伊勢というところは特殊な場所である。一年で一番日照時間の長い夏至の日に、海の向こう に見える200キロ先の富士山の頂上から、太陽が昇るのが見える。その状況を目にすることは稀であるが、日本中でこのような場所はおそらくないと思われる。海上に立つふたつの巨石は、現在は夫婦岩と呼ぶが、江戸期には立石と呼ばれた。更に立石の650メートルの海上には、 安政の大津波で崩壊したが輿玉神石と呼ばれた御神体があって、夏至の日の出の方角を指していた。立石、夫婦岩は鳥居の役割を果たしていた。つまり海上に富 士と日の出を奉る拝殿が、自然の造る舞台装置として存在していた。富士は時に噴火し、人間を威圧するように噴煙を数キロ上空までも吹き上げていた。人はそ れを自然 を司る大王のように見ていたかもしれない。そんな舞台が揃ったこの場所こそ、伊勢の人々はとても大切な聖地と考えていたのではないだろうか。
前後するが、夏至の日から1週間遅れの富士から昇る日の出。余りの混雑に夫婦岩の正面に立つことが出来ず、太陽は富士の左から昇った。
富士、火山、太陽、海。感謝と畏怖の対象が、そこに収束されている。大いなる自然の中で 富士の噴火は、南海トラフ も含めた大地の揺れと関連付けられていただろう。またその揺れは津波を起こし、一瞬で甚大な被害を与えた。いにしえの伊勢の人は、一年のうち太陽の力が最も強いその日に祭りを行っていたと想像することは難くないし、太陽と富士の合体するタイミングである夏至は豊穣をもたらす稲作の時期を知らせていた。海はたくさんの海産物をもたらせていた。もともと日本が世界的に稲作が始まるのが遅れていたのは、海からの恵みが豊富だったからである。だが海は台風を呼ぶ と、豪雨となっ た。国内でも有数の多雨地域である大台ヶ原を水源とした宮川は、洪水、山崩れなどの災害を起こしたし、また豪雨は大台ケ原の南に位置する尾鷲周辺にも集中し南部沿岸地域にも大きな爪あとを残した。

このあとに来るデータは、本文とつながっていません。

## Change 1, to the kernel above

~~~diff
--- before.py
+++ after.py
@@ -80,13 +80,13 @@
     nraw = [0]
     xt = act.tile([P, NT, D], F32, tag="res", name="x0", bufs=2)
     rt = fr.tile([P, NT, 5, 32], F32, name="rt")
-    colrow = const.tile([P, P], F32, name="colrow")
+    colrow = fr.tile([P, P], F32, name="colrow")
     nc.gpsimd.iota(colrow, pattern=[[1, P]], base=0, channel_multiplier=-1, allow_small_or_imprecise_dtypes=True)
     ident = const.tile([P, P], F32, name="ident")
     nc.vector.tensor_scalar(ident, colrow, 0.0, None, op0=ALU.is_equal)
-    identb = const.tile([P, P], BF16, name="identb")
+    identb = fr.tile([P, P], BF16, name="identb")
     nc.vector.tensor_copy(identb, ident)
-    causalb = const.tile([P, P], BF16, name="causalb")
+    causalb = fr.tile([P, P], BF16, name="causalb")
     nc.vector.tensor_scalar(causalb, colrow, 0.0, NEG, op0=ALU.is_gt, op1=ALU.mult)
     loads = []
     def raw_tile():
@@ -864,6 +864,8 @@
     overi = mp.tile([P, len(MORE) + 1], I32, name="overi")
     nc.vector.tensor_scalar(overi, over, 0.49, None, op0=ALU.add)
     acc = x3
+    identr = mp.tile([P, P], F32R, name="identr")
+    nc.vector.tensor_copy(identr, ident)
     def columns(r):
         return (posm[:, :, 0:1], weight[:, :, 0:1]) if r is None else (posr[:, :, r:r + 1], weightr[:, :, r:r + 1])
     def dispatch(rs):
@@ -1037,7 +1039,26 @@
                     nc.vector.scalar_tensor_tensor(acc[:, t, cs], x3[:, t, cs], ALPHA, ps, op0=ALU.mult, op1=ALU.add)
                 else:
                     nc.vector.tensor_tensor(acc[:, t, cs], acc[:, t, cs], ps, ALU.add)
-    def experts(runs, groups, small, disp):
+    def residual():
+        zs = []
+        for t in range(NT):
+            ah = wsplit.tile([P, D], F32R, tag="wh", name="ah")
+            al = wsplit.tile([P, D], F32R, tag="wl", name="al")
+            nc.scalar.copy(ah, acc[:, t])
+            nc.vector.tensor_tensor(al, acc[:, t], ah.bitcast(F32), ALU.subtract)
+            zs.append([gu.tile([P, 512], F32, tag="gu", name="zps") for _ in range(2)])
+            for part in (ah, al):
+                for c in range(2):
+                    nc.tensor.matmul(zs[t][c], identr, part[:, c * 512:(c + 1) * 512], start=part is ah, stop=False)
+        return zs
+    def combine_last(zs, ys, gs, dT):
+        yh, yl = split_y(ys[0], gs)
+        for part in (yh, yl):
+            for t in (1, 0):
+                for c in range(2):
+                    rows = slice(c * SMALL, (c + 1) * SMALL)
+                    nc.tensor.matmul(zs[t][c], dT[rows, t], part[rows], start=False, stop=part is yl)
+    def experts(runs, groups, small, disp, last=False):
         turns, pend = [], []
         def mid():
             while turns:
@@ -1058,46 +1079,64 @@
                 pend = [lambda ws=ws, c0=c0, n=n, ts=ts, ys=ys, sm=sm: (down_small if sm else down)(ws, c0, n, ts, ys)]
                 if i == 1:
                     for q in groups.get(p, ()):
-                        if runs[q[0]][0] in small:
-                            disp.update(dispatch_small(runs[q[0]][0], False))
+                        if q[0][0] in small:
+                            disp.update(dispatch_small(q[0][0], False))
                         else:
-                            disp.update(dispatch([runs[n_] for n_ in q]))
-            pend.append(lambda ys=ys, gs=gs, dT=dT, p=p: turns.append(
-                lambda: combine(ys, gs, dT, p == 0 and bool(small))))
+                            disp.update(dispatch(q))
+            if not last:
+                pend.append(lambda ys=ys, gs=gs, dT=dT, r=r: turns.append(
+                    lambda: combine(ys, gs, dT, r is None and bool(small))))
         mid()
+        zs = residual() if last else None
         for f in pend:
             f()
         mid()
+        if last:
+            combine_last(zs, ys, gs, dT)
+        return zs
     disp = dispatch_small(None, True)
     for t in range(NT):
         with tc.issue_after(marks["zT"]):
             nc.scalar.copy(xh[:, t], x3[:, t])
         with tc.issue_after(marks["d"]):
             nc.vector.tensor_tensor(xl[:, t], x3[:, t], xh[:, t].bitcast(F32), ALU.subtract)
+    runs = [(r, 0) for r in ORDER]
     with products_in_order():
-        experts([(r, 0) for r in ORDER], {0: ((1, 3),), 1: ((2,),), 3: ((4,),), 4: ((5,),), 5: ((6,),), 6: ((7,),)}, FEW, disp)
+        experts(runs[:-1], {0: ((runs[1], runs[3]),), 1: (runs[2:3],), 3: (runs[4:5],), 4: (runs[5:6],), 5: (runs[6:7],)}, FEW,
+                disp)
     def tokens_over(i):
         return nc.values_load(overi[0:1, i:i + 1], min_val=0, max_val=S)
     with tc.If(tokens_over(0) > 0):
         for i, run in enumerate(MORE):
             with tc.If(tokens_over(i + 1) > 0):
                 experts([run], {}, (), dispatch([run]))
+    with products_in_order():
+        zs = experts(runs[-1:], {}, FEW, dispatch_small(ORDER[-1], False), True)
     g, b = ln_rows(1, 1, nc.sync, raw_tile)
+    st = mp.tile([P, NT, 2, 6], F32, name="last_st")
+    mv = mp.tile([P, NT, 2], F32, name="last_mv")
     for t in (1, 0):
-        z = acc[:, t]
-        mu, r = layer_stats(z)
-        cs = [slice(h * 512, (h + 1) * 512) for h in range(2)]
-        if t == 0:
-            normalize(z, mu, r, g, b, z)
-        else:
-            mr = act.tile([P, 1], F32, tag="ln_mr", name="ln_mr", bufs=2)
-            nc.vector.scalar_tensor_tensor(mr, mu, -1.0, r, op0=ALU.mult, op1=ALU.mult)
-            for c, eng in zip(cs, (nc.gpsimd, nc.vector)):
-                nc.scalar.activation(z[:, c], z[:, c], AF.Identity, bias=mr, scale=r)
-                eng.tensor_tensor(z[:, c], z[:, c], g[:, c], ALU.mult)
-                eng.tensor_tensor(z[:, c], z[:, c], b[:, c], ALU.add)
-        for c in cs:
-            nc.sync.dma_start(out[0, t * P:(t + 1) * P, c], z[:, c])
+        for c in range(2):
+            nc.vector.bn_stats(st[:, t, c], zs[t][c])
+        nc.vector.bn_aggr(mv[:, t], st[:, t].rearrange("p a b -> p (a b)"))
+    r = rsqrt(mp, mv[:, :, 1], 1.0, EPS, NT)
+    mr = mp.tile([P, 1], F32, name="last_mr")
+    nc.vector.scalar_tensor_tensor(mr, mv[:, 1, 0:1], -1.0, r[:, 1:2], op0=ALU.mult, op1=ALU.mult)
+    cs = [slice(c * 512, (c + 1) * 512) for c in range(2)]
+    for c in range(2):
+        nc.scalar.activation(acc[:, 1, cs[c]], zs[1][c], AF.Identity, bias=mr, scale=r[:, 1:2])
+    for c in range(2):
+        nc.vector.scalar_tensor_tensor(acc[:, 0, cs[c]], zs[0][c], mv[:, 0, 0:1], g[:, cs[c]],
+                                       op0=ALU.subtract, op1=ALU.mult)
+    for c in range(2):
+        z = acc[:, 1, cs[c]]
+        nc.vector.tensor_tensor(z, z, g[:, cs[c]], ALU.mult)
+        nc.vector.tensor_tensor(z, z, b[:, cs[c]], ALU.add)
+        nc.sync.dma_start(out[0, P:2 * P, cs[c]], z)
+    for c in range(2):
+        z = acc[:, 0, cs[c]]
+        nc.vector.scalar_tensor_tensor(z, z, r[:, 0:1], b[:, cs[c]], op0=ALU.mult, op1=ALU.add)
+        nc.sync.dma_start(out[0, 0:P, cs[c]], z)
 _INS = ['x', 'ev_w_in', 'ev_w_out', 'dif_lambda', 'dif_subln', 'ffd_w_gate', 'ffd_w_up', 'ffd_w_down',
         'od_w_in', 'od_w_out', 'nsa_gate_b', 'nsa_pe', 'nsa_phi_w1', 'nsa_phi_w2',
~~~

富士はその秀麗な姿を一万年前から現し、ふもとに縄文の遥拝遺跡を残すほどの古い神山だった。清浄な水を涌水し土地を潤し、火山として噴火することで神 たる力を示し、地震を引き起こし、津波で人々の命をも奪う力を見せ付けた。我々の知る有史とはほんの短い期間で、そこに至るまでの人間の歴史は、明確な思考があっても文字がなかった期間だけで考えても、想像を絶する長さである。自然信仰を醸し出す時間は悠久に流れていた。そして、 海、太陽、富士、浅間(火山)の集まる場所、伊勢志摩、特に二見浦に人々は無関心ではいられなかったはずである。